▸ **Try it**: Within the records below, reproduce without change the lines from the line that has "row 0 to all" through the line that has "2. Krylov counts.", and only those.

▸ **Study material**:
══════════════════════════════

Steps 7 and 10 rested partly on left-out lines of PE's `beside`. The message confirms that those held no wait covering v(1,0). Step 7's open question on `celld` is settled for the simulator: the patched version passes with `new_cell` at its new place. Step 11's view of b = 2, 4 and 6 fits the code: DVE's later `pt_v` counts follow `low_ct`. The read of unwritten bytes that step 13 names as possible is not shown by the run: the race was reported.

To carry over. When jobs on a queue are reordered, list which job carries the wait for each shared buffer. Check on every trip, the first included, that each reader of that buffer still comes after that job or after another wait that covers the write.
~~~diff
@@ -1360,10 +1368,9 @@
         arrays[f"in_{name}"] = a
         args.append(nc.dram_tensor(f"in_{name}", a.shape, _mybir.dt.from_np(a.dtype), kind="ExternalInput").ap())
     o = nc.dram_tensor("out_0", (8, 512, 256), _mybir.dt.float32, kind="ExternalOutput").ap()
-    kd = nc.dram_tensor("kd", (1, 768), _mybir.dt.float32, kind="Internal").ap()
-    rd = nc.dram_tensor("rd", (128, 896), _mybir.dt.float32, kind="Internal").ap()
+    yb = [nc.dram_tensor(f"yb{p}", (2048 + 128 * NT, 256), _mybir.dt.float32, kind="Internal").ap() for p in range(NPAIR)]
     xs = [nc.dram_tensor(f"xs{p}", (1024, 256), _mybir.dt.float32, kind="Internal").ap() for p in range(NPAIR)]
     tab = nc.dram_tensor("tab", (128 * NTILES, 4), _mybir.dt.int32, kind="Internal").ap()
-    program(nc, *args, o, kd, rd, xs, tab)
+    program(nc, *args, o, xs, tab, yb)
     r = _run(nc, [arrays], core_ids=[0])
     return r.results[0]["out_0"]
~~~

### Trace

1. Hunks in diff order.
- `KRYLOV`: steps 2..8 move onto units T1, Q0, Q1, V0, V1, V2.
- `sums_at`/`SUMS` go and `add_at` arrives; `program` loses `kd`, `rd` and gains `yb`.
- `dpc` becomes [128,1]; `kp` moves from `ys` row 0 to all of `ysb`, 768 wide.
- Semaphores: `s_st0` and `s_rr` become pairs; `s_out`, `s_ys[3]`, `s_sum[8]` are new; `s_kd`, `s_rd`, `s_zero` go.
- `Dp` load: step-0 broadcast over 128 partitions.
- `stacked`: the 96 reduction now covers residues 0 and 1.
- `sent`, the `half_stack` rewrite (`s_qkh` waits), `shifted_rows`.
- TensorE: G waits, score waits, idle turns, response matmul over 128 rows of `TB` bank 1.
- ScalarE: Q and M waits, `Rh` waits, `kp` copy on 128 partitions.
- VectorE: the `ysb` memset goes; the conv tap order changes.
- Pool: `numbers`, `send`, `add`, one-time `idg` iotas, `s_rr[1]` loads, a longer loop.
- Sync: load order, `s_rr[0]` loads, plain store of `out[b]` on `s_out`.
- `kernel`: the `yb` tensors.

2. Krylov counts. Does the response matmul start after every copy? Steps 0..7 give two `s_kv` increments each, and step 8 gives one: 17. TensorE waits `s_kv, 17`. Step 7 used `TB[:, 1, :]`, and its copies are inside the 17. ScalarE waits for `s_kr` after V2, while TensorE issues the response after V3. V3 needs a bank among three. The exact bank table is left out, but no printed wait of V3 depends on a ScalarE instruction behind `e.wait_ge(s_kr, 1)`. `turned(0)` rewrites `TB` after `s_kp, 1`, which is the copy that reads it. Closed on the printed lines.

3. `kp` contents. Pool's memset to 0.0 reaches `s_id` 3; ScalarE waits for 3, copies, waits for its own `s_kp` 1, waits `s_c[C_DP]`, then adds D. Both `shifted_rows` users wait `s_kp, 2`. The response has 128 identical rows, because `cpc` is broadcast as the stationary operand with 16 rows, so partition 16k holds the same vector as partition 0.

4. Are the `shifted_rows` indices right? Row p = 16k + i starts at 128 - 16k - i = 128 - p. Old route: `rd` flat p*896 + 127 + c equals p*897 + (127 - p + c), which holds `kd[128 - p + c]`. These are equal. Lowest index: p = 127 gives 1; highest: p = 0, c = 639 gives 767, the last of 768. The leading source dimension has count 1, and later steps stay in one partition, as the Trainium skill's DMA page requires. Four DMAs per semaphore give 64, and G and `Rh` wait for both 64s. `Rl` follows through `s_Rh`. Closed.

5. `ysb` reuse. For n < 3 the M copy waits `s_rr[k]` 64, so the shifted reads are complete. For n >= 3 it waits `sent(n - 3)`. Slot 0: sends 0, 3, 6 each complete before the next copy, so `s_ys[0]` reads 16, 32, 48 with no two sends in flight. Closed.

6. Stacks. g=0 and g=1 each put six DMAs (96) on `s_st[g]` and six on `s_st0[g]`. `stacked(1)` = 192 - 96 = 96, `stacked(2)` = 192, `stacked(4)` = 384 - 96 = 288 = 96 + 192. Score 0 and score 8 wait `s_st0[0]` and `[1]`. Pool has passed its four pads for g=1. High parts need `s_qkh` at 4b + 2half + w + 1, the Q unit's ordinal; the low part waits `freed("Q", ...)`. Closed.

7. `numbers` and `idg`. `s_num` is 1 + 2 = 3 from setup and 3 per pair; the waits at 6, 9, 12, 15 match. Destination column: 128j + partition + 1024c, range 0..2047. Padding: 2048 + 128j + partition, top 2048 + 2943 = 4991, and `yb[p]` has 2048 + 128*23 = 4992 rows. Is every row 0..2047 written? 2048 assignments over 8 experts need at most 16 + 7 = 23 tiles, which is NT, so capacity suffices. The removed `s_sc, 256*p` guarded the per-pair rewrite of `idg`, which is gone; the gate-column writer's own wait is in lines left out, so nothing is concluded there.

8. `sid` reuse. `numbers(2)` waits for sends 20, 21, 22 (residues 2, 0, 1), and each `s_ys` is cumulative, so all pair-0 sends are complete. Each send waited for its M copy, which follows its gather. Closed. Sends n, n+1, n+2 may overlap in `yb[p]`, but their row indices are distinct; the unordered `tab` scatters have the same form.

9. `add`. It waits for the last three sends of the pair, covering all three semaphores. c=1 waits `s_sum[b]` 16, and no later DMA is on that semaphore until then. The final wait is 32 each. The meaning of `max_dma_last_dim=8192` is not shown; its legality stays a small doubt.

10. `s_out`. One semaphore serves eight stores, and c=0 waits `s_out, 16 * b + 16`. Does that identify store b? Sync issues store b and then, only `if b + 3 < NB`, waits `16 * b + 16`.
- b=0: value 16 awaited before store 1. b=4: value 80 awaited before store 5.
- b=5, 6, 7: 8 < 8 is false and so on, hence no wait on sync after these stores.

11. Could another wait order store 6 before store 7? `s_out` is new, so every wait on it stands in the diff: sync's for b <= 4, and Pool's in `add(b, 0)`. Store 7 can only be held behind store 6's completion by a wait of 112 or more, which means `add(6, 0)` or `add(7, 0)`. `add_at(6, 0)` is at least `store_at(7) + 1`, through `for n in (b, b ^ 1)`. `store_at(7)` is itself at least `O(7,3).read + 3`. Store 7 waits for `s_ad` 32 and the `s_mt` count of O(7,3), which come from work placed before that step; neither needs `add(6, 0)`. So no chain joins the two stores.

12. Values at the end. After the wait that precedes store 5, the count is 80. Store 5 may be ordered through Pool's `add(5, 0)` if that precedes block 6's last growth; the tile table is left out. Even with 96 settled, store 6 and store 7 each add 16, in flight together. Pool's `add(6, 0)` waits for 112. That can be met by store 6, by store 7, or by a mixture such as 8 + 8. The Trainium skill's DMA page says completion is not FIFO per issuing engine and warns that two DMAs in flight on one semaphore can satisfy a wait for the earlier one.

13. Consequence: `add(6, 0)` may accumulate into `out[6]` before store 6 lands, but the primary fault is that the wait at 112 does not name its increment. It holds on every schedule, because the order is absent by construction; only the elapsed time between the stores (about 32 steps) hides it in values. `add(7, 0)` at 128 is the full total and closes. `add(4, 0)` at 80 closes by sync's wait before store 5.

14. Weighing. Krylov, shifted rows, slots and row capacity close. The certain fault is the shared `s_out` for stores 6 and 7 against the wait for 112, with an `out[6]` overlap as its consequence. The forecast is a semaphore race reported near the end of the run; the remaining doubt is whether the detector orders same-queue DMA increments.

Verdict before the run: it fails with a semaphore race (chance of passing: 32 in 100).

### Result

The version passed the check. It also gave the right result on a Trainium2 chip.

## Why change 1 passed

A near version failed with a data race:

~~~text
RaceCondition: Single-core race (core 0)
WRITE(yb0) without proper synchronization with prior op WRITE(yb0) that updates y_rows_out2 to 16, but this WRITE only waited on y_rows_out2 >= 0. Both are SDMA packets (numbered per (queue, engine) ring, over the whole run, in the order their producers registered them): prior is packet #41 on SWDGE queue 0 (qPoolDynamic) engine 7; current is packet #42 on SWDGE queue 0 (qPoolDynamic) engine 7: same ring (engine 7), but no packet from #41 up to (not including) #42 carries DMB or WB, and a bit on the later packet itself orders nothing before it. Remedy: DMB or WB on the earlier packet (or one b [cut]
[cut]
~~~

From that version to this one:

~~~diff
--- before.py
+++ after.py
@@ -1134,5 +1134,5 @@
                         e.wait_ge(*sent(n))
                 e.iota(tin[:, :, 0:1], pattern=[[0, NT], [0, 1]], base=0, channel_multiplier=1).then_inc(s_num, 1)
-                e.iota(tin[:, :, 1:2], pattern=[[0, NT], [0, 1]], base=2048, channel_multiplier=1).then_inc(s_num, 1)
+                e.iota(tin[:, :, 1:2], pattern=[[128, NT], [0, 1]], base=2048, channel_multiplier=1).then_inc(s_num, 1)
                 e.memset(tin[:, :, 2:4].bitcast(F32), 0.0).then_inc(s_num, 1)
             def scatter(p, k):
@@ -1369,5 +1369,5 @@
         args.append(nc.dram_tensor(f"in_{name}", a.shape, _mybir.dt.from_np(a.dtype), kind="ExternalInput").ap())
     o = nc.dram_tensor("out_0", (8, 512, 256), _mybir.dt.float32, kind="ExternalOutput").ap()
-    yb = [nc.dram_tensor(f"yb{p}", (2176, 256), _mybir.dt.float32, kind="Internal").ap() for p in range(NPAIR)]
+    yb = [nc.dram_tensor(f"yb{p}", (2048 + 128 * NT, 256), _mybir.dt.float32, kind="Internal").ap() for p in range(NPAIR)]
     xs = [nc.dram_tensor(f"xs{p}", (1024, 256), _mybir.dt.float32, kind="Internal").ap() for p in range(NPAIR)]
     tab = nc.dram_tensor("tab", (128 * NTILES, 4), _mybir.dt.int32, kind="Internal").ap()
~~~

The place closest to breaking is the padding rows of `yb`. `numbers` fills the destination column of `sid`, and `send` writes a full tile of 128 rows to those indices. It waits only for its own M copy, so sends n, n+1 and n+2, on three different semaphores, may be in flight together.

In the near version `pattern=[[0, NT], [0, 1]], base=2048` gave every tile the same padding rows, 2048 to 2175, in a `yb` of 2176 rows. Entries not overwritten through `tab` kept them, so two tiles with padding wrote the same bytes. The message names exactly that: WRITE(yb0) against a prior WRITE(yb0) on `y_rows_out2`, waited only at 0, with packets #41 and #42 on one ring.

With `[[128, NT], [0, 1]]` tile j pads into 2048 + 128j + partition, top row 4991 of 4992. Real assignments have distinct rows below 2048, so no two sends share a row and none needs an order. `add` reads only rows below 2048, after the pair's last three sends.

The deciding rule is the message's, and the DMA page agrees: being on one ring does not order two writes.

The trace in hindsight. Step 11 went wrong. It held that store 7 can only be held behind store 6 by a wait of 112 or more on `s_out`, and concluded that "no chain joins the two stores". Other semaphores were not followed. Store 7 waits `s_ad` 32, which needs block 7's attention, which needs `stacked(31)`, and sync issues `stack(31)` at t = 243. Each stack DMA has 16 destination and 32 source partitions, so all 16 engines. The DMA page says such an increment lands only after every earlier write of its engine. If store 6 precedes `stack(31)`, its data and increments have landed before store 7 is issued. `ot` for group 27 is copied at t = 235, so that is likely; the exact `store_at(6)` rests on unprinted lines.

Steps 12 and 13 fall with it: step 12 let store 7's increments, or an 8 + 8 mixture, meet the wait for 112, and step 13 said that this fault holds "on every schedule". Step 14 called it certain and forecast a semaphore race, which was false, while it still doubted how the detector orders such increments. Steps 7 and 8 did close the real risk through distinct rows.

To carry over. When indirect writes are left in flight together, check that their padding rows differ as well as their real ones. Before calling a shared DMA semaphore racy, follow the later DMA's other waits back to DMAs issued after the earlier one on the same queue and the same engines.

══════════════════════════════

▸ **The answer**:
- `dpc` becomes [128,1]; `kp` moves from `ys` row 0 to all of `ysb`, 768 wide.
- Semaphores: `s_st0` and `s_rr` become pairs; `s_out`, `s_ys[3]`, `s_sum[8]` are new; `s_kd`, `s_rd`, `s_zero` go.
- `Dp` load: step-0 broadcast over 128 partitions.
- `stacked`: the 96 reduction now covers residues 0 and 1.
- `sent`, the `half_stack` rewrite (`s_qkh` waits), `shifted_rows`.
- TensorE: G waits, score waits, idle turns, response matmul over 128 rows of `TB` bank 1.
- ScalarE: Q and M waits, `Rh` waits, `kp` copy on 128 partitions.
- VectorE: the `ysb` memset goes; the conv tap order changes.
- Pool: `numbers`, `send`, `add`, one-time `idg` iotas, `s_rr[1]` loads, a longer loop.
- Sync: load order, `s_rr[0]` loads, plain store of `out[b]` on `s_out`.
- `kernel`: the `yb` tensors.

2. Krylov counts. Does the response matmul start after every copy? Steps 0..7 give two `s_kv` increments each, and step 8 gives one: 17. TensorE waits `s_kv, 17`. Step 7 used `TB[:, 1, :]`, and its copies are inside the 17. ScalarE waits for `s_kr` after V2, while TensorE issues the response after V3. V3 needs a bank among three. The exact bank table is left out, but no printed wait of V3 depends on a ScalarE instruction behind `e.wait_ge(s_kr, 1)`. `turned(0)` rewrites `TB` after `s_kp, 1`, which is the copy that reads it. Closed on the printed lines.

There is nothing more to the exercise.